20 :中村千歳 ◆hsUAEn/JO/Q. [saga]:2017/12/04(月) 22:50:27.44 ID:LYe2U+Pd0
1条2丁目 周縁世界の思い出

 [side-AOKI]

 今年度2回目の新友会。
 高島さん達にとっては、新メンバーが加入して2回目。
 私にとっては、新しい世界に飛び込んでから2回目。

 1丁目線南行。
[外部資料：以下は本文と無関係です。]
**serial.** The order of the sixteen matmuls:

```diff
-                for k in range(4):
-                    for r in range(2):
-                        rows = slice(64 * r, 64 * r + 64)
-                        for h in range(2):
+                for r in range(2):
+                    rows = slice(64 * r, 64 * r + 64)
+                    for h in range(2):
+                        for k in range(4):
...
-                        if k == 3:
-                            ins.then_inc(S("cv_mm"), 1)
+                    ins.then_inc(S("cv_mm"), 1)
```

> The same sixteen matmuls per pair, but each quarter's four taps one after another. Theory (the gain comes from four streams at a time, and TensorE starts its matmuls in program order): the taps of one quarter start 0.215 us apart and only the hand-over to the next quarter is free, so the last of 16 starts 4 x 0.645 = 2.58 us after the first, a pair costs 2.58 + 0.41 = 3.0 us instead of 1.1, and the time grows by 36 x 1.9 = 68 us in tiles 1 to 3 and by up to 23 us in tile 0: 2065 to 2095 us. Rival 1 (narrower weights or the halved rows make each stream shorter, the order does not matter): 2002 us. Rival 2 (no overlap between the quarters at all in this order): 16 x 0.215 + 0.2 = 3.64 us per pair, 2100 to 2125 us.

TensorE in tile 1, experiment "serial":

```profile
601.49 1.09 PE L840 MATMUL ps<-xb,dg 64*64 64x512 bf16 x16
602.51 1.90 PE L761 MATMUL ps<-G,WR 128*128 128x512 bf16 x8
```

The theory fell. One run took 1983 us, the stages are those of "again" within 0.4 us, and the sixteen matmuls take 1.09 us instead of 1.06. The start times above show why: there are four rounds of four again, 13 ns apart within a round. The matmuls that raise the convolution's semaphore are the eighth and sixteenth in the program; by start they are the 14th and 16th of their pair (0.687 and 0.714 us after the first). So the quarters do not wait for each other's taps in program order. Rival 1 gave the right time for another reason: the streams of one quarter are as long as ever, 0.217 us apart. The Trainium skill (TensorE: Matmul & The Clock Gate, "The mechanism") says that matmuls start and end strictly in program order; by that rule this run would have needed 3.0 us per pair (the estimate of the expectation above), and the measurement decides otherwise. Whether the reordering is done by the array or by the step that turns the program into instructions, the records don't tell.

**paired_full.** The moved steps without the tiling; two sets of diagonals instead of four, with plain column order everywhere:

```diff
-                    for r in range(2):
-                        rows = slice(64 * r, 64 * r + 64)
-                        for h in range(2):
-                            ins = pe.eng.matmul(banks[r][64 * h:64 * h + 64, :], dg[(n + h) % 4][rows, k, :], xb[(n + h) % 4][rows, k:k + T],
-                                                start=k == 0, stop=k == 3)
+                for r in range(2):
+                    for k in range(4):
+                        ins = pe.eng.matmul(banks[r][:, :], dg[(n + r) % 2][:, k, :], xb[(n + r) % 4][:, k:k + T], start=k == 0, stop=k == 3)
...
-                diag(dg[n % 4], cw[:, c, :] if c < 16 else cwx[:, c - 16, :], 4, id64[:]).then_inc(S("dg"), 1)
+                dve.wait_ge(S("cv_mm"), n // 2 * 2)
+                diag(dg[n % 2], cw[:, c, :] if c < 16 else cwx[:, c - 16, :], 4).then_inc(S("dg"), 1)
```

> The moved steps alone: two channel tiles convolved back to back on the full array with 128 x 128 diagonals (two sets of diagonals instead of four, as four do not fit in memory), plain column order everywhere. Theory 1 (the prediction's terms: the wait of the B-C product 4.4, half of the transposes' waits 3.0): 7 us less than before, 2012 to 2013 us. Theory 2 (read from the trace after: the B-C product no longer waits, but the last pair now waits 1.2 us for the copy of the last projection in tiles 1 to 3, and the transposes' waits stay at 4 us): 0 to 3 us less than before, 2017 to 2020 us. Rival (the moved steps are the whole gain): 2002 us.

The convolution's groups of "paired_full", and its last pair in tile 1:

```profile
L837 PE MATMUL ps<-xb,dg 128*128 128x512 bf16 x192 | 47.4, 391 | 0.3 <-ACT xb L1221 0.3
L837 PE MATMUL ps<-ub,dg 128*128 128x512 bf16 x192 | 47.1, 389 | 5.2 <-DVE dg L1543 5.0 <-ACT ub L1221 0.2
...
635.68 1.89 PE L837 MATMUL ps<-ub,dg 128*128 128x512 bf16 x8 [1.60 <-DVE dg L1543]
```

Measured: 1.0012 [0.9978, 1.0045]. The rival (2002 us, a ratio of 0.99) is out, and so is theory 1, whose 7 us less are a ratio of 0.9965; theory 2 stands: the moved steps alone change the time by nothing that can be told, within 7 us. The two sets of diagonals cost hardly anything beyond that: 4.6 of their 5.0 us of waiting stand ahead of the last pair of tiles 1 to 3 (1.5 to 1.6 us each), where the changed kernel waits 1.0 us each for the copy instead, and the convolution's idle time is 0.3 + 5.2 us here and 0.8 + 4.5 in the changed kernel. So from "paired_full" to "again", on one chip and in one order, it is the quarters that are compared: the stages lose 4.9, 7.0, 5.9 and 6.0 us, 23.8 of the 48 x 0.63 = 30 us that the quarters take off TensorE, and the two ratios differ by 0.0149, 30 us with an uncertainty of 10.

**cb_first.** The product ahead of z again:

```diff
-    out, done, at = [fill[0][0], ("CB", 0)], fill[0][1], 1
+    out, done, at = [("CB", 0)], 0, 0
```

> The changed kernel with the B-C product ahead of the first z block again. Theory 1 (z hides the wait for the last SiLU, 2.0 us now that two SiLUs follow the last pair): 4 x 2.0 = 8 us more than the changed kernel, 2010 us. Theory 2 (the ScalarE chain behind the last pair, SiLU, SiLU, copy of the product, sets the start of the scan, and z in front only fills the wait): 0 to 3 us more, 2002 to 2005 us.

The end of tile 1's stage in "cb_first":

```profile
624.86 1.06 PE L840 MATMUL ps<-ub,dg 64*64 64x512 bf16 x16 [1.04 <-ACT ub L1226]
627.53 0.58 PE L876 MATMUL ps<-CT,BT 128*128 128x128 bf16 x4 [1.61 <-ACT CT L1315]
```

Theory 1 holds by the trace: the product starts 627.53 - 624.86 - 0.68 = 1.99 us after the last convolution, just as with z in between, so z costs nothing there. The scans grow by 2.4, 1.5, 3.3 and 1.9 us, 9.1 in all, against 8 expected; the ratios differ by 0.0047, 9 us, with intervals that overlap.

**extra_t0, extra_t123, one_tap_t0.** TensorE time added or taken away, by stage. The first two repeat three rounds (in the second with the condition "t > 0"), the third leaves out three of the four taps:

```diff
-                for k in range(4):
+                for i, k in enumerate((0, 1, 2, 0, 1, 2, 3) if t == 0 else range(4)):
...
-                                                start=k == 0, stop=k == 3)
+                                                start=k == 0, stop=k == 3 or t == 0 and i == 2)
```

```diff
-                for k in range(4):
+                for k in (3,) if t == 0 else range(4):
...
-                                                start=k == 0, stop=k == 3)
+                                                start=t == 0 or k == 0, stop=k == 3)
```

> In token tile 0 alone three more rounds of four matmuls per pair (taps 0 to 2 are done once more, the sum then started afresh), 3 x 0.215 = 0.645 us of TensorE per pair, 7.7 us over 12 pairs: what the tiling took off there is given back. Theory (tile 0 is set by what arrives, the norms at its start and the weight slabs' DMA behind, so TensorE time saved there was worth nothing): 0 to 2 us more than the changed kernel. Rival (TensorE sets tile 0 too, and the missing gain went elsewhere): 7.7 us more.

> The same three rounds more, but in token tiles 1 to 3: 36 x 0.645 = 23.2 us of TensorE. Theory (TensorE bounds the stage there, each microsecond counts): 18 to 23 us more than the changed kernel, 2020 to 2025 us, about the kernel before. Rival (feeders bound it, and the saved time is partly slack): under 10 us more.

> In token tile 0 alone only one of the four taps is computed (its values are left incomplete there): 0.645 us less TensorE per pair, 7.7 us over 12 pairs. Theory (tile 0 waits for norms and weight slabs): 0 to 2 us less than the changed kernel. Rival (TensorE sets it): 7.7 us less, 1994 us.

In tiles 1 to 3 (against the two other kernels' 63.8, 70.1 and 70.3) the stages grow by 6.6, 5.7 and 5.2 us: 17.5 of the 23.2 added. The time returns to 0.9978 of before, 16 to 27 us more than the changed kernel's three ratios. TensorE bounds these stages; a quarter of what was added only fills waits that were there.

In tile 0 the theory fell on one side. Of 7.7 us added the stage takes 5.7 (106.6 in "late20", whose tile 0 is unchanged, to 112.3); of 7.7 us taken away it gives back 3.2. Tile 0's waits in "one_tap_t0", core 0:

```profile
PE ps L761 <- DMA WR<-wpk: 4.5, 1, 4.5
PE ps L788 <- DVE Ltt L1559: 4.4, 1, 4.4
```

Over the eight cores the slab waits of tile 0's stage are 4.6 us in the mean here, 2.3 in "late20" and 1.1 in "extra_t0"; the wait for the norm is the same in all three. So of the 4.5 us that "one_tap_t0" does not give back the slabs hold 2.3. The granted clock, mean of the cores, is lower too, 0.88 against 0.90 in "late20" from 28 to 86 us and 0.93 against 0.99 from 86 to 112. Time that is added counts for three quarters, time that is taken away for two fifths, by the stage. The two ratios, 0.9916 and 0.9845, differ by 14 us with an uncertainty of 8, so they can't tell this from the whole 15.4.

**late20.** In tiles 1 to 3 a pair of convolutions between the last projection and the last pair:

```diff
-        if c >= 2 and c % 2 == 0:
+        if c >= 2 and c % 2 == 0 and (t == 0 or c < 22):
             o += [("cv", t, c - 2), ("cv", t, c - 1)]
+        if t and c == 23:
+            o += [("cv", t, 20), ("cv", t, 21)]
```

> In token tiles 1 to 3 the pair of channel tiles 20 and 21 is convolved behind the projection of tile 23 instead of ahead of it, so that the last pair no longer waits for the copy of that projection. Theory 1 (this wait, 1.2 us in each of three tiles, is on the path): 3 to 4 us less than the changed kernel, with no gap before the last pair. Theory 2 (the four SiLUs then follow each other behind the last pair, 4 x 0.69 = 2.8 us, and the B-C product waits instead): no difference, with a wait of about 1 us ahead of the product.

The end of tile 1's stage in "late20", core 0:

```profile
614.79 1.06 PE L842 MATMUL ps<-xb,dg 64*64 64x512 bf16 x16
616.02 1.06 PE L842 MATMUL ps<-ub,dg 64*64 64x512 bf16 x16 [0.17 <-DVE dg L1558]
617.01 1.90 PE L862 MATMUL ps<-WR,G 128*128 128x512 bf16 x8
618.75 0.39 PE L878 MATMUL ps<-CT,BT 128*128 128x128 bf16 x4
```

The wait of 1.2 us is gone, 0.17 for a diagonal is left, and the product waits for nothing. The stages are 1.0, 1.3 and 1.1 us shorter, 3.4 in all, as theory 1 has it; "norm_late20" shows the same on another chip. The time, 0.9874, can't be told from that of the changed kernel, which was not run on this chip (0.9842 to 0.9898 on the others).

外郭線内回りっていう言い方もある。
 24条1丁目(地上線入口)、南行の青いポールに着くと、西側から高島さんが走ってきた。
「サッキーしゃっぽー」
 いつの間にか私に付いていたあだ名は「サッキー」。さくらんじゃなくて良かった……って思ってたんだけど、その後の挨拶がちょっと。
 しゃっぽーって、私とこーやんが使ってた挨拶だよね。なんで高島さんが……?
「サッキーどしたの?」
 あ、ごめん何でもない。先行ってていいよ。
「分かった……ごめんね」
 なぜか顔を俯けて、走っていってしまった。何か悪いことしちゃったのかな……?

 そこまで考えて、「あれ?」って思った。
 大野くんは一緒じゃないの?高島さんと大野くん、いつも一緒なのに……。
 高島さんが降りた白いポールは、地上線トンネルの中。トンネルの先は、地上世界。
 何か嫌な予感がして、私は高島さんを追いかけて走っていった。

 高島さん!
「サッキー?」
 大野くんはいないの?
「おおのん?」
 高島さんは周りを見回して、
「そういえばいないね……」
 今気づいたみたいな顔だね。一緒じゃなかったの?
「乗ったときは一緒だったんだけど……」
 乗ったとき一緒だったのに、なんで途中ではぐれるんだろう……。
「あ、多分降りたときじゃない?ちょっと居眠りしてたし」
 高島さんの話だと、大野くんは立ったままうとうとしてて、終点に着いてもそのまんまだったらしい。24条線は新本郷で一番混んでる路線。高島さんも気づかないまま降りちゃったんだって。
 24条1丁目だから、普通なら折り返して24条線101丁目行になる。そのときに運転手さんが気づいて起こしてくれるんだけど、
 もし高島さん達が乗った電車が、24条1丁目止まりじゃなくて、地上線直通の桜十字路(さくらじゅうじろ)行だったら……。
 大野くんは今、地上世界にいるかもしれない。